Joe derives the title of every chapter from things she finds around her in Seligman’s room, which though appears to be innovative, also gives room for doubting the authentication of story. A viewer might interpret this very well as a fabricated story narrated by Joe, whose intention might rest on musing the listener, Seligman. Besides Jerome, she never renders any name to other men in her life, who may all be fictitious. But what purpose does Joe have in degrading herself before a man she met for the first time?

Nymphomaniac chapter one still

For every episode Joe narrates of her sex life, Seligman interprets quotes on something that is totally disconnected from sex. After a point, his verbal responses turn out to be a discourse on some subject, though not too long and interest the viewer to some extent. Likewise from Seligman’s explanation of a polyphonic music, Joe connects 3 types of men she met, in comparison to it. What does this ideological exchange or comparisons between the lead characters of the story mean? Since it is undeniably Von Trier who speaks through Seligman what does this convey?
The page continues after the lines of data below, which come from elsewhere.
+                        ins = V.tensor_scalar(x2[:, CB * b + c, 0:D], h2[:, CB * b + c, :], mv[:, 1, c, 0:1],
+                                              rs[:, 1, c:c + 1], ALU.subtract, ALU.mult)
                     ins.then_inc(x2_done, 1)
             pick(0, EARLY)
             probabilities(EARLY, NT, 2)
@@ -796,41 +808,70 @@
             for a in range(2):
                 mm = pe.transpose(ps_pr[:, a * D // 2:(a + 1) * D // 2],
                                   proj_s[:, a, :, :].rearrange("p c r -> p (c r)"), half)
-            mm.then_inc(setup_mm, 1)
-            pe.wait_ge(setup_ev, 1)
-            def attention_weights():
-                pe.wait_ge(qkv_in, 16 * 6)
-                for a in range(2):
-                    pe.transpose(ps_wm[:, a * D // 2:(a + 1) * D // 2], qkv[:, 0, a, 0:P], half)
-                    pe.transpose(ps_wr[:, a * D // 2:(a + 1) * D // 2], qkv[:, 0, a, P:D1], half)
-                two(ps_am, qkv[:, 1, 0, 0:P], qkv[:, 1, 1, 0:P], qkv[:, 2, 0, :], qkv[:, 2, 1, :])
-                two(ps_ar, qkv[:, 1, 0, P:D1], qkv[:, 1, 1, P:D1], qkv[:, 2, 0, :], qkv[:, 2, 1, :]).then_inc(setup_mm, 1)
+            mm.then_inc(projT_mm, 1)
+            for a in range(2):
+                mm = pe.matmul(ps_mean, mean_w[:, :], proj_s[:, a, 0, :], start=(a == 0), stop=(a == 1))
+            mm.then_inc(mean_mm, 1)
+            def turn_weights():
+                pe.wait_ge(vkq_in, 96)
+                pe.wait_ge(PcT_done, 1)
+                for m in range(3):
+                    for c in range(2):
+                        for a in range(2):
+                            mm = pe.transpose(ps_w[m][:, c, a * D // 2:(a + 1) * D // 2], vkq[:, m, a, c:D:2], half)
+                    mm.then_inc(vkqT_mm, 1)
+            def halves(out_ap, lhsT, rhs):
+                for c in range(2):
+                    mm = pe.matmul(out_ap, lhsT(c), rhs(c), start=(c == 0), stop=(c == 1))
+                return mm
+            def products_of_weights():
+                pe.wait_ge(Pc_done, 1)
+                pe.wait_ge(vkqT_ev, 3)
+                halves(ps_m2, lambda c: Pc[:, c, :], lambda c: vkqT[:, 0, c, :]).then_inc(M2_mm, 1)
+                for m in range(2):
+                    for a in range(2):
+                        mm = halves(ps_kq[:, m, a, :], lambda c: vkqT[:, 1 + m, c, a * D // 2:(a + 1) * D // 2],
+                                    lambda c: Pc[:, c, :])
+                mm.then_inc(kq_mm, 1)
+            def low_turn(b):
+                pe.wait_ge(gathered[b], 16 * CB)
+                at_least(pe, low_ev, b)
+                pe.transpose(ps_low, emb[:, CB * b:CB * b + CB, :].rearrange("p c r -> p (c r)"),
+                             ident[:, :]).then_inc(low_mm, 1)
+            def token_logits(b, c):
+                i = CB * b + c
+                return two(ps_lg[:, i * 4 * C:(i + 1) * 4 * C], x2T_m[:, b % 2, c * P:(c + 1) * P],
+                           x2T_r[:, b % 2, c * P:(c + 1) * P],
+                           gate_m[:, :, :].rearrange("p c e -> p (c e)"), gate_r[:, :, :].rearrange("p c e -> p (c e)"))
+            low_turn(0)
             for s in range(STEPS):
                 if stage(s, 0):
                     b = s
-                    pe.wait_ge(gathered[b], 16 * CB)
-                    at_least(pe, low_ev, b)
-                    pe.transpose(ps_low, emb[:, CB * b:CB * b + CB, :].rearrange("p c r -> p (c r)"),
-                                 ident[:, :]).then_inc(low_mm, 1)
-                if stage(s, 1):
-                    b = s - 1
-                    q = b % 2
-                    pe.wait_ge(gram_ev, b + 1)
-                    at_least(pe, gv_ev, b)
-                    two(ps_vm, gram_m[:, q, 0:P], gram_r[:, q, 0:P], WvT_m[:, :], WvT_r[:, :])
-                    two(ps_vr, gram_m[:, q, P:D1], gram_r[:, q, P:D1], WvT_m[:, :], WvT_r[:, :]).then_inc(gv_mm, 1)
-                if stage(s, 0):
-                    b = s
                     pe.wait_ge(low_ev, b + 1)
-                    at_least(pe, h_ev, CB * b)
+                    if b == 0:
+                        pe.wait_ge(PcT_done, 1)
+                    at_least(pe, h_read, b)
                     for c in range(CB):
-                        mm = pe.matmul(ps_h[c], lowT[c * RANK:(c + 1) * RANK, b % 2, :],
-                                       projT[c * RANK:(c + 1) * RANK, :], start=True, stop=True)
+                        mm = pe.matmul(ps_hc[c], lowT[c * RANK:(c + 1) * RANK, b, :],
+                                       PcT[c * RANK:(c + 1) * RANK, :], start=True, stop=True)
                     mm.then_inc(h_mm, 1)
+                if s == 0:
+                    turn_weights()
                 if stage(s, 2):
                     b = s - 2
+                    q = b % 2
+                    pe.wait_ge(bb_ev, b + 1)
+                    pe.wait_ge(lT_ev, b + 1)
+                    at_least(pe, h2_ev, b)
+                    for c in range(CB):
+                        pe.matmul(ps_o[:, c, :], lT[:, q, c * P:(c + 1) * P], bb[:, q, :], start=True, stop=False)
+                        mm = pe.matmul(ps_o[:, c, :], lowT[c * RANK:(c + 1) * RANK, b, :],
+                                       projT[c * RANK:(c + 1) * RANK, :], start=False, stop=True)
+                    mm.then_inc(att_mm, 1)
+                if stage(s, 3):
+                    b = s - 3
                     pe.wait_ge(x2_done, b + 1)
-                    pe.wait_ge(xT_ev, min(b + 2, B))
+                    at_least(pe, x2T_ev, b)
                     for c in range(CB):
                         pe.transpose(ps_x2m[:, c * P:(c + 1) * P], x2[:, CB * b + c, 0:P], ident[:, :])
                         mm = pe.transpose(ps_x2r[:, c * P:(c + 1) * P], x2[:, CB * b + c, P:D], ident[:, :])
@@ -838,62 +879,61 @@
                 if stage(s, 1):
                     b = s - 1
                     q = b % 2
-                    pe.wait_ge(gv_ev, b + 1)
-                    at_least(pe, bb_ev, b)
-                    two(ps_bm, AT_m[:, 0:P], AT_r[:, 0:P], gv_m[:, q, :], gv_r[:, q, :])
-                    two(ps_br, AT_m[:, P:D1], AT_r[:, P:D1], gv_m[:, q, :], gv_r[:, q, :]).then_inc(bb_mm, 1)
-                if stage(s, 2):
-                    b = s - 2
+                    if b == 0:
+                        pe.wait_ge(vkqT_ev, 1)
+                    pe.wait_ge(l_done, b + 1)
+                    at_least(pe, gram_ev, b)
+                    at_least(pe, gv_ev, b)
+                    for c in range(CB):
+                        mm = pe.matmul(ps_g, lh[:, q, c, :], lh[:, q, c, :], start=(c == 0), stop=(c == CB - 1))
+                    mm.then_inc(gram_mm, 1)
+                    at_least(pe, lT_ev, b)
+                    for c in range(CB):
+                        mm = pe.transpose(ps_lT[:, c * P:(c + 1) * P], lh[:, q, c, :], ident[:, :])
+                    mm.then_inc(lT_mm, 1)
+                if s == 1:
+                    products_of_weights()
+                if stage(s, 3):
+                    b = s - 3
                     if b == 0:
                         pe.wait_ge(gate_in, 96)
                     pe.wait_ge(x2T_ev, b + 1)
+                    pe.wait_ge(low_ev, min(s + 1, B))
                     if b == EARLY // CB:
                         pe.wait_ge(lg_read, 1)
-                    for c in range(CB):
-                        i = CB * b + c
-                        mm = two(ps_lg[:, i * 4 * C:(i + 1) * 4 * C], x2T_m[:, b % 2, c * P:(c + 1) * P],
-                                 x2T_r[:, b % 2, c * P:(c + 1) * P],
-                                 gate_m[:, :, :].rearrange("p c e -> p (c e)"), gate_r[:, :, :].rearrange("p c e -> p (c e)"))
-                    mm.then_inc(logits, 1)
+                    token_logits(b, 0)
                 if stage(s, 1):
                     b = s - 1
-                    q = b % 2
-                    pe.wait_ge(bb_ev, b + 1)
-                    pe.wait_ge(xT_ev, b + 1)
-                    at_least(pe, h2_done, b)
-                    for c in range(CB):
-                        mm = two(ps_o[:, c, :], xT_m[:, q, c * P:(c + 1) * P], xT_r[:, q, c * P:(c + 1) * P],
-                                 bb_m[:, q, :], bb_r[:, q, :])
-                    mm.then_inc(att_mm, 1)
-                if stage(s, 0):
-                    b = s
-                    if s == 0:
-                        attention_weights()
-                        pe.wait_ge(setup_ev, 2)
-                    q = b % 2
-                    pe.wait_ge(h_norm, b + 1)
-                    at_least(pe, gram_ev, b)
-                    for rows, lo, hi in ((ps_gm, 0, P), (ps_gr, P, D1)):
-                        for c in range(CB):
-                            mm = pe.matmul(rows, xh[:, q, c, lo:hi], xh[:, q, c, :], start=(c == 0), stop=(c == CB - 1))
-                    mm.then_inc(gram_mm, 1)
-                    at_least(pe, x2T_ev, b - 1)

Is he trying to interlink such disconnected topics with sexuality to infer everything in our life centers around sexuality & establish sex as the crux of human life?
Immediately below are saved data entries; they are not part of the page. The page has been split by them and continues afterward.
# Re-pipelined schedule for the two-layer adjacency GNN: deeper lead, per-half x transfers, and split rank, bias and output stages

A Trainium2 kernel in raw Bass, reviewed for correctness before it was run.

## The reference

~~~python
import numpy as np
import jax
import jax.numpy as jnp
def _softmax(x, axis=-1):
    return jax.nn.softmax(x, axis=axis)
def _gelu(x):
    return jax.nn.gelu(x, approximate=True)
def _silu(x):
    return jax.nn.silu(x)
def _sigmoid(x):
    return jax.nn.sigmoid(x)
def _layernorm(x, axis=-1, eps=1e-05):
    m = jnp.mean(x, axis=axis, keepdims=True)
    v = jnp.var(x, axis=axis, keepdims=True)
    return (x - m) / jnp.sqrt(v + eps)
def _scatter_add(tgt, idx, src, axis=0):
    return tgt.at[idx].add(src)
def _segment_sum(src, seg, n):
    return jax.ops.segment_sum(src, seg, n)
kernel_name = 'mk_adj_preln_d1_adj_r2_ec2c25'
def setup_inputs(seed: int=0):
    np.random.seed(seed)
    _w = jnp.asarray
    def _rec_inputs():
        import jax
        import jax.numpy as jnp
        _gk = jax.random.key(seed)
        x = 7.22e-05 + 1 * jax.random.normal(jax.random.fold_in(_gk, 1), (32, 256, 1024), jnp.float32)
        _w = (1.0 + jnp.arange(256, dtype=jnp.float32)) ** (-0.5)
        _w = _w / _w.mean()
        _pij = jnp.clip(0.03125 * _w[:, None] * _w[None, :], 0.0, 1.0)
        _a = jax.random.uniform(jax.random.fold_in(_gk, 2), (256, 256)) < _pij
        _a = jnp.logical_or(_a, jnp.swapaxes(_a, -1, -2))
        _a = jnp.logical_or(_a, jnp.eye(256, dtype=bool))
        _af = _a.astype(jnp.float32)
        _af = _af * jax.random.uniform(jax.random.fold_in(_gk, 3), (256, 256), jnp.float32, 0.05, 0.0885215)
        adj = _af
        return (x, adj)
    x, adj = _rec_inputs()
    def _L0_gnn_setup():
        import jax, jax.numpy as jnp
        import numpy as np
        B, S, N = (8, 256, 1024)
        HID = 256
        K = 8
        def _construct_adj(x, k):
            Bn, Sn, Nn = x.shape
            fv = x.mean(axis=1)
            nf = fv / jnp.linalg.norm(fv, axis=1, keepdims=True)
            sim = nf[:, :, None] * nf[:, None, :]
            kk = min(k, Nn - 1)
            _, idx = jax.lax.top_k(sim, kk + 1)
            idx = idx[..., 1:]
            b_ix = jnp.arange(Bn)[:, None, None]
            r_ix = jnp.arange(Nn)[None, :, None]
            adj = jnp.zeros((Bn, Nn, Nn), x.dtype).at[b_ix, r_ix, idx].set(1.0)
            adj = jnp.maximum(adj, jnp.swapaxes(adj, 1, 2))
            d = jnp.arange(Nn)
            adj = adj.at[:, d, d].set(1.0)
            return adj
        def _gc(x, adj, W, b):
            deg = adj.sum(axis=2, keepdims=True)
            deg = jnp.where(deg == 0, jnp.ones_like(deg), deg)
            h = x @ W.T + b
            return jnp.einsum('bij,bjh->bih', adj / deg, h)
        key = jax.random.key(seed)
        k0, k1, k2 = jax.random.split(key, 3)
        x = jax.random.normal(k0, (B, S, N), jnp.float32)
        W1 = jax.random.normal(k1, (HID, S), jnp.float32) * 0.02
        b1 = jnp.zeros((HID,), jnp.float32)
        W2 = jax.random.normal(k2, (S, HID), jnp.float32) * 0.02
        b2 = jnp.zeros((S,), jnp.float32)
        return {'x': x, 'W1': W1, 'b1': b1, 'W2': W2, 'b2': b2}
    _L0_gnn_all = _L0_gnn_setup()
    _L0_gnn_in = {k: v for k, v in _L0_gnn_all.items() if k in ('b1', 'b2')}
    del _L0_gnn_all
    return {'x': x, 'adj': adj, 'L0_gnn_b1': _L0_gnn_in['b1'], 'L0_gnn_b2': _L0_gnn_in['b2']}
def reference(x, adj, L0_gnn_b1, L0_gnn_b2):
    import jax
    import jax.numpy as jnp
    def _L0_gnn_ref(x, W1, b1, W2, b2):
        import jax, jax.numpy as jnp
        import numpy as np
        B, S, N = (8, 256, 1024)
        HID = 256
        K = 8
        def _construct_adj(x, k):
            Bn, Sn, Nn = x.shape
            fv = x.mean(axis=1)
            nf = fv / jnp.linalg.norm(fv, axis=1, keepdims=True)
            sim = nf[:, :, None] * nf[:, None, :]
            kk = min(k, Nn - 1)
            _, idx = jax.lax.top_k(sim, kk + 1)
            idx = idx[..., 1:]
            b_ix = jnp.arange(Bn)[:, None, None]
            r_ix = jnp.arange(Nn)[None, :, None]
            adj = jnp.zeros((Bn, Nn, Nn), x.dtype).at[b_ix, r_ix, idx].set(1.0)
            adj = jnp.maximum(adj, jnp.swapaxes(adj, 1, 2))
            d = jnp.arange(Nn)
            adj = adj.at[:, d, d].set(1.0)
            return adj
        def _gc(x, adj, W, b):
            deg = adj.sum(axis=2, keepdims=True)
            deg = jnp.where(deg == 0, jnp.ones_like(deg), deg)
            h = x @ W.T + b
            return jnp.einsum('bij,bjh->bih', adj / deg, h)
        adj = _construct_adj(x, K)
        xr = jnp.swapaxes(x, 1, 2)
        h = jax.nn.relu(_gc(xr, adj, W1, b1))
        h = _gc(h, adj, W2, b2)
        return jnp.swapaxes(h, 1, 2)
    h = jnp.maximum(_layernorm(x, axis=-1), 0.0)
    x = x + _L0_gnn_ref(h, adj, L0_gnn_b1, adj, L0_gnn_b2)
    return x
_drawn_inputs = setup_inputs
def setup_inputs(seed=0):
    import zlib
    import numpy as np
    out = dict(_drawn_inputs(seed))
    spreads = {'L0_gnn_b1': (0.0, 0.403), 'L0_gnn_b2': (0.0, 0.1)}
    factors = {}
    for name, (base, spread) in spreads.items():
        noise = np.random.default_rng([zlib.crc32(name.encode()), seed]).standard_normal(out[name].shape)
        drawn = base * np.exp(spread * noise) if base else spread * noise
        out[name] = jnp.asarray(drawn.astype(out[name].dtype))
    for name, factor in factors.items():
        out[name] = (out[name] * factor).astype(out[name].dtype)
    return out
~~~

The character Joe on whom the entire story is woven is not very well defined. Through her narration, Trier only tries to establish her as a born nymphomaniac. Through the film is good 4 hours long no other trait of the central character has been explored even to the slightest. Joe as a character seems so void inside. Neither the film stamps Joe plainly as person with serious psychological disorder or being abnormal that might’ve elicited the viewer’s pity for her nor does it complain of her erotic obsessions. The screenplay instead of talking a stand on either of the aforementioned sides simply follows her unfolding story like a mute spectator. Seligman’s replies seem to be completely a counter-argument in a defending tone.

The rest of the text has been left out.